PROVIDED RECORDS Block Start
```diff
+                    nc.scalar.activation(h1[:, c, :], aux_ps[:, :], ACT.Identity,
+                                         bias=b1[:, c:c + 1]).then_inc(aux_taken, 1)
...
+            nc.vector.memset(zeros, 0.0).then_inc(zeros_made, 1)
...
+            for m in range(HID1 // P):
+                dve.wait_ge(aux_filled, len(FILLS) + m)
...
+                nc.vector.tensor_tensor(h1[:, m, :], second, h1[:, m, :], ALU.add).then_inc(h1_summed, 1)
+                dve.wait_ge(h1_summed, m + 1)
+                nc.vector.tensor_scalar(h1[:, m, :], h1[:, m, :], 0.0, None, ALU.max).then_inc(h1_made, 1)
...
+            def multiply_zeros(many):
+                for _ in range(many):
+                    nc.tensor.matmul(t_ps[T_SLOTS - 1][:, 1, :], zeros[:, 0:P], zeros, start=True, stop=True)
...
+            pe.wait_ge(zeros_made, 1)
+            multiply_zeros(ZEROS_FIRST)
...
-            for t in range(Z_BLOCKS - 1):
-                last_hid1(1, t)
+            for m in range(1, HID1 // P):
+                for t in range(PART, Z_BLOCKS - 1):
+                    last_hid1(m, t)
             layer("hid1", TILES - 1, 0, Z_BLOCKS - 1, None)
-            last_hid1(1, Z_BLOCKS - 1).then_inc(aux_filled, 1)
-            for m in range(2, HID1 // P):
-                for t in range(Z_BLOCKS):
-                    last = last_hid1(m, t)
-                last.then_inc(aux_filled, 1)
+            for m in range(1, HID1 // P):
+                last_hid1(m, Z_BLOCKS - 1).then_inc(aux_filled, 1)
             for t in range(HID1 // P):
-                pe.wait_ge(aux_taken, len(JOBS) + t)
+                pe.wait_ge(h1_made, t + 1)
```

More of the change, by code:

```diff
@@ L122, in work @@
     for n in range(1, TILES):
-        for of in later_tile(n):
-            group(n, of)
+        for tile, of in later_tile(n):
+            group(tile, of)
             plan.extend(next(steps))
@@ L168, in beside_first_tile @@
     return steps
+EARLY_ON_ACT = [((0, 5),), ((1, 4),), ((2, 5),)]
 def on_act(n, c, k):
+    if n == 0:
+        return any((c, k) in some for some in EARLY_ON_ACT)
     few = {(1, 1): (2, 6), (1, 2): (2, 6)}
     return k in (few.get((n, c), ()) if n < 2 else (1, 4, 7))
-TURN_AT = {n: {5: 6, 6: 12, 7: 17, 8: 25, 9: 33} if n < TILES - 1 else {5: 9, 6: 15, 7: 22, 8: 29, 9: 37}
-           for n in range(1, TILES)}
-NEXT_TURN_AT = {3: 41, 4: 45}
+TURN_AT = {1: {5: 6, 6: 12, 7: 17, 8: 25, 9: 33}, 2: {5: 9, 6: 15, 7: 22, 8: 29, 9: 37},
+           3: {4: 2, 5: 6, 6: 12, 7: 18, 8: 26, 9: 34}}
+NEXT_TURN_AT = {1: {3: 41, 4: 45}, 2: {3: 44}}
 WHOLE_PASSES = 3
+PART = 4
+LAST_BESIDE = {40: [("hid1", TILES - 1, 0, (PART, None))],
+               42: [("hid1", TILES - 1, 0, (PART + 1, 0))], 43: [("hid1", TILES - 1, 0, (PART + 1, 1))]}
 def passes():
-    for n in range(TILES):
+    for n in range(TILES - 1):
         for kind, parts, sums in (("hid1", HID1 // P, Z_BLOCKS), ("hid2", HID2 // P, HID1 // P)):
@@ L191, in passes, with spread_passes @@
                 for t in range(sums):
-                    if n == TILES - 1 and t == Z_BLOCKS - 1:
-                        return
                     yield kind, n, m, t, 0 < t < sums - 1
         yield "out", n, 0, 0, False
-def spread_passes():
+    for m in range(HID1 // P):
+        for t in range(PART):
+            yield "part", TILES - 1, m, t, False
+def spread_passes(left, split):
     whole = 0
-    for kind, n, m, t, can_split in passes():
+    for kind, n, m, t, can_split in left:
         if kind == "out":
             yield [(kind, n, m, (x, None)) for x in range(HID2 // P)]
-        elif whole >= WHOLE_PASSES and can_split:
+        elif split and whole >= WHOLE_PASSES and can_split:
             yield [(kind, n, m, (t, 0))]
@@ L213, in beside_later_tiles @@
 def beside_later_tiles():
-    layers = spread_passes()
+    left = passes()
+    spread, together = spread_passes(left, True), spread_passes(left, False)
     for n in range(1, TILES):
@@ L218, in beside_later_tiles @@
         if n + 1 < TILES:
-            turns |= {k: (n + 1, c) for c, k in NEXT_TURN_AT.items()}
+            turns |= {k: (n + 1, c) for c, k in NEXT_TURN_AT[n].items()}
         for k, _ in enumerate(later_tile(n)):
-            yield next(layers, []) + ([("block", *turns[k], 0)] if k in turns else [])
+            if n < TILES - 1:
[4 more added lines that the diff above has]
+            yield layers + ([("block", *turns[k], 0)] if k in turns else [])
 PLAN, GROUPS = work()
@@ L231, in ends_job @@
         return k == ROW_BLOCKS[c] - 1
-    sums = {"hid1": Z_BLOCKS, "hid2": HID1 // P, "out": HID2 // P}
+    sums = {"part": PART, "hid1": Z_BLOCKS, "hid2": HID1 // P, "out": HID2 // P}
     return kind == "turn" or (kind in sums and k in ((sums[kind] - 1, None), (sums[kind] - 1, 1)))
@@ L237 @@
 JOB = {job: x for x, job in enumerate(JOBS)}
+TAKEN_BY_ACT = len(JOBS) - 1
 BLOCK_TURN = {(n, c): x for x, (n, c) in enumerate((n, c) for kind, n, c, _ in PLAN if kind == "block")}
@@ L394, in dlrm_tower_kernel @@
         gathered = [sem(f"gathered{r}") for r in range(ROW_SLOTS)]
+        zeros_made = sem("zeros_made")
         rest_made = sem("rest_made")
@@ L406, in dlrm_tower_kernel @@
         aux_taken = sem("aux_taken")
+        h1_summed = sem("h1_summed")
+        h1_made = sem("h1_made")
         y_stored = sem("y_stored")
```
PROVIDED RECORDS Block End
◆ **WHAT YOU HAVE TO DO**: Look through the material and copy each line that has "layers".

◆ **OUTPUT FOR THIS EXERCISE**:
-    layers = spread_passes()
-            yield next(layers, []) + ([("block", *turns[k], 0)] if k in turns else [])
+            yield layers + ([("block", *turns[k], 0)] if k in turns else [])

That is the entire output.